Hari Yang Buruk

1 0 0
                                    

“Jauhi Billy,” ucap Bram sambil menatap ku dengan serius. Aku yang mendengar permintaan Bram hanya menjawab dengan mengerjap-ngerjapkan mataku.

(teeetttt) suara bel sekolah berbunyi menandakan pelajaran sekolah akan dimulai, memotong pembicaraan kami yang belum selesai.

“kenapa aku harus menjauhi kak Billy?” tanyaku dengan bernada tegas.

Jika dia sangat membenci kakaknya, benci saja sesuka hatinya tapi tidak menggunakan cara ini. Billly menyukai ku dan dia menyuruhku untuk menjauhi Billy supaya Billy patah hati atau … ah sudahlah aku malah semakin banyak pikiran dibuatnya. 

“bukan nya sudah jelas, Billy itu anak yang bermasalah jadi lebih baik jangan dekat-dekat,” kata Bram santai sambil membuka kembali bukunya.

Entah kenapa muncul perasaan kesal di benakku, maksud ku enak saja dia main memperintah ku sembarangan, aku tahu kak Billy emang playboy dan bandel. Tetapi itu kan masih pilihan ku untuk tetap ramah dengan nya atau tidak.

“enggak mau, siapa kamu berani ngurusi kehidupan ku,” ucap ku kemudian berdiri dari bangku yang ku tempati “aku bakal gantiin uang kaus ohlaraganya” kemudian aku langsung pergi meninggalkan nya.

Aku yang seharusnya berjalan lurus ke depan untuk sampai ke kelas justru menaiki tangga. Baru beberapa pijakan tangga, kaki ku tersandung oleh tangga dan tubuhku kehilangan keseimbangan, membuat ku terjatuh tepat disiku ku yang bertabrakan dengan lantai keramik. Aku meringis kesakitan menahan rasa sakit dari siku ku itu, aku bahkan enggan berdiri.

“please jangan sampai dilihat dia, pleaseeee” batin ku tanpa menggerakkan tubuh ku sama sekali.

Entah darimana tangan itu tiba-tiba muncul membantuku berdiri, aku berdiri pelan-pelan dengan bantuan tangannya.

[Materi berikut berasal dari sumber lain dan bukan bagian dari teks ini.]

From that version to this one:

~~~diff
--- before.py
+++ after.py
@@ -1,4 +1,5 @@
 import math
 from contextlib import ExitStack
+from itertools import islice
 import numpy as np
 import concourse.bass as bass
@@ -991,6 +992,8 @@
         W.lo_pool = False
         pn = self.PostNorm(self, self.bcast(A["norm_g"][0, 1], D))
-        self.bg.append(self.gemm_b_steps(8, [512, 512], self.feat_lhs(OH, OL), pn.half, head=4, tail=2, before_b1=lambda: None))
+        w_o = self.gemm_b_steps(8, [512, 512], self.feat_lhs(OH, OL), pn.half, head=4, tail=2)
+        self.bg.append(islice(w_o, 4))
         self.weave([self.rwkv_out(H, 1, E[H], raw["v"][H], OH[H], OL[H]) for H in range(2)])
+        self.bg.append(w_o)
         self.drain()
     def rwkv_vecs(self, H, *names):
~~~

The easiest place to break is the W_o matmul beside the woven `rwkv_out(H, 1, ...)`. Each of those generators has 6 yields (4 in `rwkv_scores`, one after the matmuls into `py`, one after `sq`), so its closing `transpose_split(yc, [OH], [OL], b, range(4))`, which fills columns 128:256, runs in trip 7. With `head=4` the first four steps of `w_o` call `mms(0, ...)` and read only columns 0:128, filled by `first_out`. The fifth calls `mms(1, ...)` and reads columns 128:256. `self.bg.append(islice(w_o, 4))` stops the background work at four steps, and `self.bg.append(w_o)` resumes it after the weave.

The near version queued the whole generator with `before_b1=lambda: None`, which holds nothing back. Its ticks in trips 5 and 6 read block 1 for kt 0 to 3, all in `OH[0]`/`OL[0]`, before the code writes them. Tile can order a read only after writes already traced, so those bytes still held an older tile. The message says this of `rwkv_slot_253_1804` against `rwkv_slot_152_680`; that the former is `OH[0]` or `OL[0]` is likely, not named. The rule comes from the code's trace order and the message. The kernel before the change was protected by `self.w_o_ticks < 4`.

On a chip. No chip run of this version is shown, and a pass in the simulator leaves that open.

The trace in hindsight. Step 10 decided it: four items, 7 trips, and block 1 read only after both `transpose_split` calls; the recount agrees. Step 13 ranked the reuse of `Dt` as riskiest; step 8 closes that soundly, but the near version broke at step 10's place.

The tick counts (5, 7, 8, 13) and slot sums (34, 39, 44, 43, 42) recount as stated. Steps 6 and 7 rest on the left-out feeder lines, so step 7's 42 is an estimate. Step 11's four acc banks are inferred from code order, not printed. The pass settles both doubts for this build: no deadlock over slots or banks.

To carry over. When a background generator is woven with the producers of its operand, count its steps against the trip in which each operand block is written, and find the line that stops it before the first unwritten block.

Darah mengalir melewati betisku, sakit sekali   rasanya sampai membuat mataku berkaca-kaca. Aku melihat ke arah tangan yang membantuku tadi ternyata itu adalah Bram. Aku menggigit bibirku menahan malu.

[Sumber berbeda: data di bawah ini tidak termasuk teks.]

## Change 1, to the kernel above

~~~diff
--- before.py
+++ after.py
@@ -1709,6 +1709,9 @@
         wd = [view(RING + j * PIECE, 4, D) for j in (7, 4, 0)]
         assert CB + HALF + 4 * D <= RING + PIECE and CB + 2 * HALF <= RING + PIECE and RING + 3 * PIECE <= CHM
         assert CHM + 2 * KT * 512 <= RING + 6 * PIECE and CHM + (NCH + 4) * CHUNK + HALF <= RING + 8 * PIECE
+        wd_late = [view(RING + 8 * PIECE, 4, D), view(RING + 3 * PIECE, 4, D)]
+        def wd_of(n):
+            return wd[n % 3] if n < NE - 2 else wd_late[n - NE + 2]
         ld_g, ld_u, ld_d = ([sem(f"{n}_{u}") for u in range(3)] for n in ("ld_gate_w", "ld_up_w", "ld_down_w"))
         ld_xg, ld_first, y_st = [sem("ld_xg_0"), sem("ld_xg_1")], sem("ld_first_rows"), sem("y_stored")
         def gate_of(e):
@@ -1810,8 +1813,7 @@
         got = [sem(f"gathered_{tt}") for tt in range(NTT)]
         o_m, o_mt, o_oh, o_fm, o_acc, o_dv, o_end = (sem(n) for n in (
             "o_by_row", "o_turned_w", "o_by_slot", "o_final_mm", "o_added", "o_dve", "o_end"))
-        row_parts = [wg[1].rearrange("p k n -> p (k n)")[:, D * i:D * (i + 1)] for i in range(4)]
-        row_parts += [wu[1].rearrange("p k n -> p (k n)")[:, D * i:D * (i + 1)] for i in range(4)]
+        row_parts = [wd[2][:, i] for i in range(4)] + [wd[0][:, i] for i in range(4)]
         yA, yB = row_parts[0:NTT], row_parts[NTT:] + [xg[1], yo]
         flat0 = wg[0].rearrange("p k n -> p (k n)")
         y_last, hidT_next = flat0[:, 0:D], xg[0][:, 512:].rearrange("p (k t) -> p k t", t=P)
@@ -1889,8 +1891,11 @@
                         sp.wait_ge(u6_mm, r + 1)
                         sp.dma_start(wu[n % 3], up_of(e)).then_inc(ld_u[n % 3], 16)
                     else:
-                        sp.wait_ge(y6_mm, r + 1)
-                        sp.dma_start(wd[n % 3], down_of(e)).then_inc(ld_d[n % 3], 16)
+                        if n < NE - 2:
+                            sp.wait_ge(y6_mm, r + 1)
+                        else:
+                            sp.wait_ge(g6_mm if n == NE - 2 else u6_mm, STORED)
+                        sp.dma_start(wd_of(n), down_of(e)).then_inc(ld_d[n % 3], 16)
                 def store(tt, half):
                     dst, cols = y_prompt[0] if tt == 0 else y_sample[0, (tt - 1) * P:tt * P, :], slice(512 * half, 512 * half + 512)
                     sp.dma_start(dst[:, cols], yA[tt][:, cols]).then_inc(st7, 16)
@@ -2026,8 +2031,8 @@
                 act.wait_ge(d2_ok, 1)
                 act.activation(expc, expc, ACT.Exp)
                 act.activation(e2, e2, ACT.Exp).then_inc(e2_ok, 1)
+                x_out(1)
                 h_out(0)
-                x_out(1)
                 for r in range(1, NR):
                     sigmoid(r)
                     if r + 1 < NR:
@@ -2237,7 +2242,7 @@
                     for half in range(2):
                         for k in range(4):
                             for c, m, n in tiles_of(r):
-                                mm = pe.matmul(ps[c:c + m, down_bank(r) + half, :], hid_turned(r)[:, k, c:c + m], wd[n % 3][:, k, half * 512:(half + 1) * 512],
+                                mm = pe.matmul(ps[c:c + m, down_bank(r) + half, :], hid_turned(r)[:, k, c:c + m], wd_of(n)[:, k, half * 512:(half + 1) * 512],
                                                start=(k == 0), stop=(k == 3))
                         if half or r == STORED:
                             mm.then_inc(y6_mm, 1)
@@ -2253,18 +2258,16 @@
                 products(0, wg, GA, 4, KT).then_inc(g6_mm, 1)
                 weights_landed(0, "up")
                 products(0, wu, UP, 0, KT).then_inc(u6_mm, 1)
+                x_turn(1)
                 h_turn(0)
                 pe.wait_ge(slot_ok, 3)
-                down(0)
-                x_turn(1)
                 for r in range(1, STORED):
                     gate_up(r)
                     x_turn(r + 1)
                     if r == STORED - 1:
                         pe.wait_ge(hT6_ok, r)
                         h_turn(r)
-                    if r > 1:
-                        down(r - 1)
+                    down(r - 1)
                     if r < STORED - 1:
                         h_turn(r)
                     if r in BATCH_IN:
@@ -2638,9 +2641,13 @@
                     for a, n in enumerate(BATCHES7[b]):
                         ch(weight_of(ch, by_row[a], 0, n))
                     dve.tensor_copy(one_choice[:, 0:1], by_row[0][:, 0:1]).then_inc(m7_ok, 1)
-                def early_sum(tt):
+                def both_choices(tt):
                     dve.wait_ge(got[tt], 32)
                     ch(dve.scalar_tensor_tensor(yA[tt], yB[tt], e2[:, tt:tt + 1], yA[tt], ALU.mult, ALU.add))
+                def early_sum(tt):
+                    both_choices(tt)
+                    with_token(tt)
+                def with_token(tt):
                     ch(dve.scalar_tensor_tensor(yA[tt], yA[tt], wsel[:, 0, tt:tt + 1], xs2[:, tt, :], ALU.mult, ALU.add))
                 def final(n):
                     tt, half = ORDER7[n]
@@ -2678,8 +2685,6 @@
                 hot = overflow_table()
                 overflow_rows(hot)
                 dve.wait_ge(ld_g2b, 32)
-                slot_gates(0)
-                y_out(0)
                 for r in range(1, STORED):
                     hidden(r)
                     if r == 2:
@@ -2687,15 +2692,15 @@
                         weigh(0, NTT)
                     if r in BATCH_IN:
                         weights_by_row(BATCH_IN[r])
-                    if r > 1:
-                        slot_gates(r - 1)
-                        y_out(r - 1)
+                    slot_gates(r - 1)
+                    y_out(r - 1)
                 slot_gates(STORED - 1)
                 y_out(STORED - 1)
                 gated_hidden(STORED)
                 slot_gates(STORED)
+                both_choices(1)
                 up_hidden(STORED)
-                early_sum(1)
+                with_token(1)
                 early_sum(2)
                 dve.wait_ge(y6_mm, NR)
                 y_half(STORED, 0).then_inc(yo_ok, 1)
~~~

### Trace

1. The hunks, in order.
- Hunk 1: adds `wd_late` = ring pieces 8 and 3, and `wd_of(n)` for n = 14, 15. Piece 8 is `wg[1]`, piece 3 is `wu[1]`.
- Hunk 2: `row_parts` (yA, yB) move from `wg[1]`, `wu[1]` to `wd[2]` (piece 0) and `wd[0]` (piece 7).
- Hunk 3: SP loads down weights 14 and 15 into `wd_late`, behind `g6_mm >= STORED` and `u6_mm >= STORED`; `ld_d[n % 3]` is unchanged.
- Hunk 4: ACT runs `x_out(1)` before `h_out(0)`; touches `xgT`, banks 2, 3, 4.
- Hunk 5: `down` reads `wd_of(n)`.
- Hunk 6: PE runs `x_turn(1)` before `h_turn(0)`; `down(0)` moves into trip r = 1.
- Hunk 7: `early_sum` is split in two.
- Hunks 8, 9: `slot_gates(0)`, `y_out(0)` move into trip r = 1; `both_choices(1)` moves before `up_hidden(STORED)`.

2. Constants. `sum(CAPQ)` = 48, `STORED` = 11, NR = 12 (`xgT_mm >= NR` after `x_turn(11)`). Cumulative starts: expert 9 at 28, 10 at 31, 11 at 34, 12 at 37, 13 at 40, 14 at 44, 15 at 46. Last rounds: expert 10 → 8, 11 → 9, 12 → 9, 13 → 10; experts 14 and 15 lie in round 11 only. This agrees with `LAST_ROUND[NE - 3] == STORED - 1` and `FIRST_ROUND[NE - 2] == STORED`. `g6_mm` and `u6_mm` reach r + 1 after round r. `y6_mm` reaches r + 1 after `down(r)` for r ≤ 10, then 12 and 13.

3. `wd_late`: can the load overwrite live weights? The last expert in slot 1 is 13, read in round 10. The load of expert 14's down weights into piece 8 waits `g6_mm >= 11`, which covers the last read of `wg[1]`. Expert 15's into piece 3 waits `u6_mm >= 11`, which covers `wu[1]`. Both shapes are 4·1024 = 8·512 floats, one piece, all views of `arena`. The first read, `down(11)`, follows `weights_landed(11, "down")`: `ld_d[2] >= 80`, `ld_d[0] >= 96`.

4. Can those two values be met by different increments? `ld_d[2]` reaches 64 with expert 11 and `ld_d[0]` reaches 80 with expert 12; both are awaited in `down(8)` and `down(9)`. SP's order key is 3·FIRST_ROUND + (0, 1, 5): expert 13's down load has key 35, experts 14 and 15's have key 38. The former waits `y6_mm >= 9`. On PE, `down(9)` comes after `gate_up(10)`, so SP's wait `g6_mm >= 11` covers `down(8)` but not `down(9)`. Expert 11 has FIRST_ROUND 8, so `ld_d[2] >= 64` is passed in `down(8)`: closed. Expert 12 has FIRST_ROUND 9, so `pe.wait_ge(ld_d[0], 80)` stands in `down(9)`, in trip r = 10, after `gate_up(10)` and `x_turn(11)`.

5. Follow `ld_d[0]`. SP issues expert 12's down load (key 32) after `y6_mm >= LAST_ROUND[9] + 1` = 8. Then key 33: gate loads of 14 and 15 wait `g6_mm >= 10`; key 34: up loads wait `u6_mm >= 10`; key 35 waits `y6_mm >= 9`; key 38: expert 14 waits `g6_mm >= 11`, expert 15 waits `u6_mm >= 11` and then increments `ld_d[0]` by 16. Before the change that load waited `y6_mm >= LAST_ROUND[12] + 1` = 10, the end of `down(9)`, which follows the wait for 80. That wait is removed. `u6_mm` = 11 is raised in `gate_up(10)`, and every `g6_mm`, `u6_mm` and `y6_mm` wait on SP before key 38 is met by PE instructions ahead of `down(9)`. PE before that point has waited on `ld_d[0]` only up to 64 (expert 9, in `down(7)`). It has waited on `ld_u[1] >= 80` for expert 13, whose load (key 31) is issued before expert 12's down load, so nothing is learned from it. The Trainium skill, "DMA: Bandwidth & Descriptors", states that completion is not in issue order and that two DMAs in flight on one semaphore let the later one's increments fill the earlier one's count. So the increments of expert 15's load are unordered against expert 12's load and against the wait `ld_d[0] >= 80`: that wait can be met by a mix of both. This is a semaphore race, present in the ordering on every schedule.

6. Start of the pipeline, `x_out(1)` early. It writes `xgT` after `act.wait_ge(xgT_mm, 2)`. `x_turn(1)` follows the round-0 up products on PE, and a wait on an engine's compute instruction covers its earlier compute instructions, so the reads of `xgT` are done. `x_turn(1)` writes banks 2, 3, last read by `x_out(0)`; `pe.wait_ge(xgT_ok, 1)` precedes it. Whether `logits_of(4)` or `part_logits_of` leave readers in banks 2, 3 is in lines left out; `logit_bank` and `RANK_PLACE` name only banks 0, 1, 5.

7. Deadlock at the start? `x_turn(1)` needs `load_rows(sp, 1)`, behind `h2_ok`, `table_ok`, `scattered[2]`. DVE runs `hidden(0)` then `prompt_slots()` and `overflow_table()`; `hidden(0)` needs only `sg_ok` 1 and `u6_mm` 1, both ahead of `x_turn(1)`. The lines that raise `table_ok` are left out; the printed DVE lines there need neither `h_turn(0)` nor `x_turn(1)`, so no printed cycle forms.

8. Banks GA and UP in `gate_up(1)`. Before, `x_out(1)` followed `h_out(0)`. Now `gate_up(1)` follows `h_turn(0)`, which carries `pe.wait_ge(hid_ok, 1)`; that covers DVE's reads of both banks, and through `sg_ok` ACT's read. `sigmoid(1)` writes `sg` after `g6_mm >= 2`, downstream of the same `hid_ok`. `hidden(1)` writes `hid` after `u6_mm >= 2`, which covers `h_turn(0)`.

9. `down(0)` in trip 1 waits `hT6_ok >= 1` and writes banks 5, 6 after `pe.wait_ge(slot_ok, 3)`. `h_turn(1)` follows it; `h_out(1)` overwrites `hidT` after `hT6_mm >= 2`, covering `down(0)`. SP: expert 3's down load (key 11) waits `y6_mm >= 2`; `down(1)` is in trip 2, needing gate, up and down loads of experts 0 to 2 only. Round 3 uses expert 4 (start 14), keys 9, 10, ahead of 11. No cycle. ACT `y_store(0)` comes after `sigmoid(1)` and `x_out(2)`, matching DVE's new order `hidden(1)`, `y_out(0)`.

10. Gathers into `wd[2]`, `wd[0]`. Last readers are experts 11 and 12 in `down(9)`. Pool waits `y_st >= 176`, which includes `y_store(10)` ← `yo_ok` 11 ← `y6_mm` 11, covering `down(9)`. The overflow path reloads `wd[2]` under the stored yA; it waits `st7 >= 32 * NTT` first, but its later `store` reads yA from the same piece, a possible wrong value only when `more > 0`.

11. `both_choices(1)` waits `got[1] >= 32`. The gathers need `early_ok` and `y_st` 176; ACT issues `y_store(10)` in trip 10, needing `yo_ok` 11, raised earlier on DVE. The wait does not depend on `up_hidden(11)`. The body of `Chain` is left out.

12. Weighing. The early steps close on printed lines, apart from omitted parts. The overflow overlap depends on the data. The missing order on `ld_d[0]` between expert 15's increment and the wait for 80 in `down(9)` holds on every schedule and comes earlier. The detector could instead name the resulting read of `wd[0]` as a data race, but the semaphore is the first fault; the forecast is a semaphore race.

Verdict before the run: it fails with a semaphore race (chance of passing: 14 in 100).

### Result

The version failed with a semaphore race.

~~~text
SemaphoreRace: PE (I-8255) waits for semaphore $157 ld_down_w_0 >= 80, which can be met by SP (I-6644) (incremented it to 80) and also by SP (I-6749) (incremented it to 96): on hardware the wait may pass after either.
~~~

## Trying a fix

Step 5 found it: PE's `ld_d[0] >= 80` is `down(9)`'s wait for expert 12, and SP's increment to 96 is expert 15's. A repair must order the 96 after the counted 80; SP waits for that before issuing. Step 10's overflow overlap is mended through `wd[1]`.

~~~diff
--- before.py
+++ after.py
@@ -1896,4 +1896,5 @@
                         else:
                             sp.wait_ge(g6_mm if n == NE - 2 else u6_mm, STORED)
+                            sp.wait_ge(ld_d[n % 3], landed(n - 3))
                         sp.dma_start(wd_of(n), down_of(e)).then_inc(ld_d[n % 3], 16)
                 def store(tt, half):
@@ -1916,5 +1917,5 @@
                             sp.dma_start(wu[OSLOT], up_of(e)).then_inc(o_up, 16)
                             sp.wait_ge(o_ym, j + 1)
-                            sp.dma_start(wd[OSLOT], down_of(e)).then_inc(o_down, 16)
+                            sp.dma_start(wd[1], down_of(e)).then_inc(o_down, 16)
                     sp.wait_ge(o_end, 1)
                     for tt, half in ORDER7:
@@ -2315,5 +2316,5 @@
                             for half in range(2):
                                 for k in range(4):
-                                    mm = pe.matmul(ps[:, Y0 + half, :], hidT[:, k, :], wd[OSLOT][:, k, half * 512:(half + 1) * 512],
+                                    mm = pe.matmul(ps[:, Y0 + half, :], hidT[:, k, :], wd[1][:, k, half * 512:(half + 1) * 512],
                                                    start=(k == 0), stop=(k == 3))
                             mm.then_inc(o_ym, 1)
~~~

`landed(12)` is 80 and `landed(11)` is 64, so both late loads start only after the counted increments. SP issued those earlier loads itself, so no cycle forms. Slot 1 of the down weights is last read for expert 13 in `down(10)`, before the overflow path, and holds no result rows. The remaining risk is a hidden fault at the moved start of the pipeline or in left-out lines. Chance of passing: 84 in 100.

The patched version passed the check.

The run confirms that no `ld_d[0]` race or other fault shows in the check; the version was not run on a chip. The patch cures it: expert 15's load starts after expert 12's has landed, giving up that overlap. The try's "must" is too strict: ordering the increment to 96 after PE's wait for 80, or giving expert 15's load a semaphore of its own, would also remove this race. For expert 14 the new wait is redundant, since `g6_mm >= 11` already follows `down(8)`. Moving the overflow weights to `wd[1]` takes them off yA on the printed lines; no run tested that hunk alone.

“maaf ya” kata itu keluar dari mulut Bram.

“buat apa?”

Pertanyaan ku tidak digubris sama sekali, Bram langsung menggendongku ala pengantin wanita, spontan aku mengalungkan tangan ku dilehernya. Mataku melihat mukanya yang tidak jauh dari jarak mukaku. Aku mengeratkan tangan ku dan tidak bernapas beberapa detik.

“woah dia tampan sekali dilihat dari dekat seperti ini” ucapku dalam hati.

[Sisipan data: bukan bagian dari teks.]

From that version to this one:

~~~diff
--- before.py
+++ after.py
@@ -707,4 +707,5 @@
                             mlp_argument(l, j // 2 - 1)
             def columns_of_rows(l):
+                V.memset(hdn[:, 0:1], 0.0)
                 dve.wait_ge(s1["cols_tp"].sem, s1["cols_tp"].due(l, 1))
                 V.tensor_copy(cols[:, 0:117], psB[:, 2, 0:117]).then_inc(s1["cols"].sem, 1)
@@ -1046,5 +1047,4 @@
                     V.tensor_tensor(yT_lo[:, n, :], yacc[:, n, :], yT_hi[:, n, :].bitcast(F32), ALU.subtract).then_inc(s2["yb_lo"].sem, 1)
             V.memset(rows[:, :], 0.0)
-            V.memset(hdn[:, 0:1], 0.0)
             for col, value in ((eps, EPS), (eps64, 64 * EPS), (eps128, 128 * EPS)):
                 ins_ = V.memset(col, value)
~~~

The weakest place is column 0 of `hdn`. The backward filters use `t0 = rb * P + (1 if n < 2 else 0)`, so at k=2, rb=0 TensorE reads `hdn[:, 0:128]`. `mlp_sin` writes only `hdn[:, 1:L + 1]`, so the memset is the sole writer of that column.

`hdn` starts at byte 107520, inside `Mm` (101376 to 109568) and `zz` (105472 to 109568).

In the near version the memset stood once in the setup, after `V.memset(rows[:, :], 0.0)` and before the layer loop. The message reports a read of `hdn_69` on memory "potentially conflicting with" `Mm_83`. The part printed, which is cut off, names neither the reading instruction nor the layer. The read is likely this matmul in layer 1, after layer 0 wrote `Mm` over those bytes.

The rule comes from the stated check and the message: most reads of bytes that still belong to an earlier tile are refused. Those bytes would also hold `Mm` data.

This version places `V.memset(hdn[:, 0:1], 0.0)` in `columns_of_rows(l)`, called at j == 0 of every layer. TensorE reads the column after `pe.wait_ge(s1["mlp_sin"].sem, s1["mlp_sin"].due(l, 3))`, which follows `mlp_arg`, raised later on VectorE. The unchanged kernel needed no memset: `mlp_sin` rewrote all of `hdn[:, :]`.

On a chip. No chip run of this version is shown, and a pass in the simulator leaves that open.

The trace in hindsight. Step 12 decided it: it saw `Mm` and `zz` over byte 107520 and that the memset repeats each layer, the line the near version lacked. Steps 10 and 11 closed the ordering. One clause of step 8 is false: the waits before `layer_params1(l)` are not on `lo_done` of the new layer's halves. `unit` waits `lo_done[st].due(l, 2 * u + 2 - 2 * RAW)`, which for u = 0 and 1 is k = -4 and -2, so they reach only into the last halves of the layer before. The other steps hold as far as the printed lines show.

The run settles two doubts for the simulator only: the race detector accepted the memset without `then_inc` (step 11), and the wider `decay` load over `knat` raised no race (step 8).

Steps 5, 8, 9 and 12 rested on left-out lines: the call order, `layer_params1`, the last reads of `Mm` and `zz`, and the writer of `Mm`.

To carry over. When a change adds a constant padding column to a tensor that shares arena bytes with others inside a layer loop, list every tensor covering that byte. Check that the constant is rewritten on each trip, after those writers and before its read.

Bram menurunkan ku di atas kasur, aku langsung bangkit untuk duduk di tepi kasur. Penjaga uks yang adala adik kelas kami segera mengampiri kami berdua.

“kakak boleh ke kelas, biar kak Viona saya yang urus” ucap perawat itu se-profesional mungkin. Bram hanya mengangguk membalas perawat itu dan pergi dari uks.

“kok bisa jatuh si kak?” ucap nya sambil menempelkan kapas yang sudah dibaluri oleh alkohol di lutut ku
“kurang hati-hati aja” ucap ku menahan perih.
“enak ya digendong sama pacarnya kesini” dia tersenyum melirik ku
“dih bukan pacar ku kok, Cuma temen”
“masa sih kak?” ucapnya terus dengan nada menggoda
Tanpa basa-basi lagi langsung kujitak kepalanya, dia hanya mengaduh kemudian tertawa kecil.

“ya udah makasih ya” ucapku sambil mengetok pintu kelasku.
“iya sama-sama kak”
Aku masuk ke kelas, semua murid melihatku termasuk guru killer kami yang bernama bu Dwi yang ada tak jauh dari depanku. Aku tersenyum canggung kepada guru ku yang terlihat sangat murka. Setelah kujelaskan kepada bu Dwi dengan panjang lebar akkhirnya aku di persilahkan duduk. Kemudia bu Dwi melanjuutkan pelajaran.

“eh kamu dari mana saja? Kami khawatir loh sama kamu,” kata Desi yang cukup terlihat panik dengan luka di lutut ku
“ke toilet doang kok sampai jatuh gitu sih” sambungnya lagi.
“iya lantainya licin gitu lah” jawabku sekenanya.